The ANDRILL site from our helo flight returning from New Harbor

ANDRILL is one of the largest projects operating out of McMurdo this year, and includes a number of collaborators from Germany, New Zealand, Italy, and the UK, which gives Phase Two a more sophisticated international air. Though their coffee unfortunately isn't any better, thy did pass their depth target of 1000 meters about a week ago and are wrapping up their geographical coring and starting to pack up this week. ANDRILL is a rock coring project based on the sea ice; first they drill a few meters though the ice, then down hundreds of meters to the sea floor, then start drilling cores through the rock. It's a large operation to do seismic scouting for future drill sites, process and split cores, and maintain a safe large sea ice camp.

The long duration balloon (LDB) project is one of my favorites down here because they do PHYSICS and have a balloon that goes up 35 kilometers, where it expands to 130 meters across. This year's payload includes CREAM (a muon energy detector), BESS (a giant 0.8 tesla magnite, like an MRI machine, used to detect anti-proton interactions), and ATIC (a project to measure the extreme high energy spectrum of low atomic number elements). We're really hoping to see a balloon launch in the next few weeks before we leave, it all depends on the weather...

There are two seal groups that we met way back at snow craft training; the smithsonian group with Crystal, Wendy, Warren, Lisa, Regina, and Roberto, and Marcus Horning's group with Sascha, Jen, Adam, and Derick. They've all been living out at field camps, tagging and weighing the giant Weddell seals that we run into from time to time at our dive huts. Birthing season ended a few weeks ago and we're just getting into mating season now, so they've been quite busy.

Weddells are pretty amazing; they can chew through sea ice to create new breathing holes, hold their breath and swim for more than 40 minutes, and somehow survive the extreme winters in this area. After birth the mothers pass on hundreds of pounds of body weight as extremely think and fatty milk to their pups, not eating themselves the whole time; we have some footage of seals underwater that i'll try to back post here if it's more feasible to upload.
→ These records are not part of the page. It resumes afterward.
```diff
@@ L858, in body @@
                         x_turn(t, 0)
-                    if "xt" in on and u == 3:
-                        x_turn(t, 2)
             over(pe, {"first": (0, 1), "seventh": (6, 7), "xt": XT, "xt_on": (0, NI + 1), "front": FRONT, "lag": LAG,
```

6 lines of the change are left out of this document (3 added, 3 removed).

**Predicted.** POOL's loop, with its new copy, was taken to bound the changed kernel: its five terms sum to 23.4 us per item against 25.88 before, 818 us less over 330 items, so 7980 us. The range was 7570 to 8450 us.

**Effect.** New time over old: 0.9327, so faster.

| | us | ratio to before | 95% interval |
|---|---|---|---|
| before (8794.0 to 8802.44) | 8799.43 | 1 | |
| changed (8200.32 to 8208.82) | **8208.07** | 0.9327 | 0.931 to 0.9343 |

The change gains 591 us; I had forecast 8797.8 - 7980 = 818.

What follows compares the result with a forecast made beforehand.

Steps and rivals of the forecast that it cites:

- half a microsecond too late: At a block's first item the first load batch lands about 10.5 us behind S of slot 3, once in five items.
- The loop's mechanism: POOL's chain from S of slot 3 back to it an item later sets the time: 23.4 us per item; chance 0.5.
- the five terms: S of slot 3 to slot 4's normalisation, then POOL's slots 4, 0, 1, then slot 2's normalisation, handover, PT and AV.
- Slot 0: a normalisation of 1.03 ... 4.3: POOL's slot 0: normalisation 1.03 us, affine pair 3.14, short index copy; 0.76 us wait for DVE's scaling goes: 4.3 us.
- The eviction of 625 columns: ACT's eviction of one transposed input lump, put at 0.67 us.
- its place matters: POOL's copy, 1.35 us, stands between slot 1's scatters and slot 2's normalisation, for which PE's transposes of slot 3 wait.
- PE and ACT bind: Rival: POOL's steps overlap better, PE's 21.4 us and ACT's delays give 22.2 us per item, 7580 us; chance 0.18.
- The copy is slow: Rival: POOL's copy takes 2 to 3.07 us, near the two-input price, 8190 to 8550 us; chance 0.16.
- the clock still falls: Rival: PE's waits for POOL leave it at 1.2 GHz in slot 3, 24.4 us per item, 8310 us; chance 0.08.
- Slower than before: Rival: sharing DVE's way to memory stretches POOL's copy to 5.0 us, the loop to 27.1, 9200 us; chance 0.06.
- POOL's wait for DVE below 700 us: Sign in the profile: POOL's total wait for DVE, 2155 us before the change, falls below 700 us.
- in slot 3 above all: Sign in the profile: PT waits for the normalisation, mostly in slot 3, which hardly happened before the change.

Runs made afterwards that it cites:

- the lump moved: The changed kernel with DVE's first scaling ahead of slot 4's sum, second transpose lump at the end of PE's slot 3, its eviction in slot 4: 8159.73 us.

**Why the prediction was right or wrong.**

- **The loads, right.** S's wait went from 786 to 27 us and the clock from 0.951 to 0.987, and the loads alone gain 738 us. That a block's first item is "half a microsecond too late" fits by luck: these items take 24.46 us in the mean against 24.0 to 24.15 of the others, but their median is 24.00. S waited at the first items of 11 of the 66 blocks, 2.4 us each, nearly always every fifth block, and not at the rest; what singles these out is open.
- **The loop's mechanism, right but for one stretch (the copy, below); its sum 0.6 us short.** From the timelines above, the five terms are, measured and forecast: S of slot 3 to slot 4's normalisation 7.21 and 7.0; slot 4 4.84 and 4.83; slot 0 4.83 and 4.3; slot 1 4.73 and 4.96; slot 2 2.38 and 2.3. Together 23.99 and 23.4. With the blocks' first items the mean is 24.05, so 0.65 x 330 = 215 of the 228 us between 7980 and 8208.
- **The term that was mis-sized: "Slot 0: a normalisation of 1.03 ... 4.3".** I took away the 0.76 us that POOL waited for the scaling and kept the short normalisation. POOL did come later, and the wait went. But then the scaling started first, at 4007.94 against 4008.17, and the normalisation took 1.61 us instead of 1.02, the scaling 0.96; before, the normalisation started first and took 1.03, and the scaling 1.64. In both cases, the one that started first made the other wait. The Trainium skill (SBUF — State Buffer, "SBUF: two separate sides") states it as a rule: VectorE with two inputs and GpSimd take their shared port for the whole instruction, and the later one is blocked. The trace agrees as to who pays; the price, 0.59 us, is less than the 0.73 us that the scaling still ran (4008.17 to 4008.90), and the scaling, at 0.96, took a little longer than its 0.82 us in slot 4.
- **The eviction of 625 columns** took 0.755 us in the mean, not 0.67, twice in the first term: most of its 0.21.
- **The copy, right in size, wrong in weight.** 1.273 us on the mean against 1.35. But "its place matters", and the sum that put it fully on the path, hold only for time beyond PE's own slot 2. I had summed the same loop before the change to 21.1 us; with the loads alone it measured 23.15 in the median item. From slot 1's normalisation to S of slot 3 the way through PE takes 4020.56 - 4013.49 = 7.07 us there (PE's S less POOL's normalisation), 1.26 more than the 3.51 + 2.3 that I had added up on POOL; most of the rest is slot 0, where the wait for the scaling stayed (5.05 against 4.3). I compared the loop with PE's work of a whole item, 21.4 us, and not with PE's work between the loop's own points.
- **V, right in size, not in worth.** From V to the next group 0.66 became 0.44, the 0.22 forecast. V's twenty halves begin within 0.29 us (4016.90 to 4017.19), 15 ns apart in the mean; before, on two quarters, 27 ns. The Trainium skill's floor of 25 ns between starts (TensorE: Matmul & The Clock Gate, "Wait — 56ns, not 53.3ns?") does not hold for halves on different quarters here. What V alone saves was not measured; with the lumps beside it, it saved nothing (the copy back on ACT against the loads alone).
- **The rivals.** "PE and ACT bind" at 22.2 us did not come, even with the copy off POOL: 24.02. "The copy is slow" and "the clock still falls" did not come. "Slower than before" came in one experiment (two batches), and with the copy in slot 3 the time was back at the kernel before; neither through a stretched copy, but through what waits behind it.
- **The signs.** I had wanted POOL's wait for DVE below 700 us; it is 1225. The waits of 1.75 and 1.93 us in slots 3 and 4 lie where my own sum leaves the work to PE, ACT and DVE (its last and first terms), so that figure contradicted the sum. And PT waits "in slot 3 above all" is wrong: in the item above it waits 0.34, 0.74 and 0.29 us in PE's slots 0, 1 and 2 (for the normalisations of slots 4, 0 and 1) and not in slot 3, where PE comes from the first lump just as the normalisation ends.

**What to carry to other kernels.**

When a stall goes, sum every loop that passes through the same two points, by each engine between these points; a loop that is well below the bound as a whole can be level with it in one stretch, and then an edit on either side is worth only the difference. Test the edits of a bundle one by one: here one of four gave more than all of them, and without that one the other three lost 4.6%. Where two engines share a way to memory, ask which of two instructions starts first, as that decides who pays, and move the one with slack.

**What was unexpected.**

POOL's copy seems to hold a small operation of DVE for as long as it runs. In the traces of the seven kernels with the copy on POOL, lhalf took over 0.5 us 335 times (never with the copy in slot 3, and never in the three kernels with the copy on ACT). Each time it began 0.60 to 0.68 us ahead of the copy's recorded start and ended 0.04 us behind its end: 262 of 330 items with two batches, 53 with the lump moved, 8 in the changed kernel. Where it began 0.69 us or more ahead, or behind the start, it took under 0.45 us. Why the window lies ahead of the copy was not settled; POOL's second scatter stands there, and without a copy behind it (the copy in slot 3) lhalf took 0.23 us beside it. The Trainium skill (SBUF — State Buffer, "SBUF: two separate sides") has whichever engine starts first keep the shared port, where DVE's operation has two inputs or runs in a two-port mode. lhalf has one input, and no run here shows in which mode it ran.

In other news, it's hot here! I'm sweaty pretty regularly just walking around town in my bunnies (the only waterproof boots I have) and a long sleeve shirt. Pretty soon it'll be colder back home in Boston that it is here; i'm looking forward to more snowy winter and a second spring in a few months!

And...
OCTOPUS 8.0: RETURN OF OCTOPI



Comments:

Hi Bryan, I appreciate your LINKS!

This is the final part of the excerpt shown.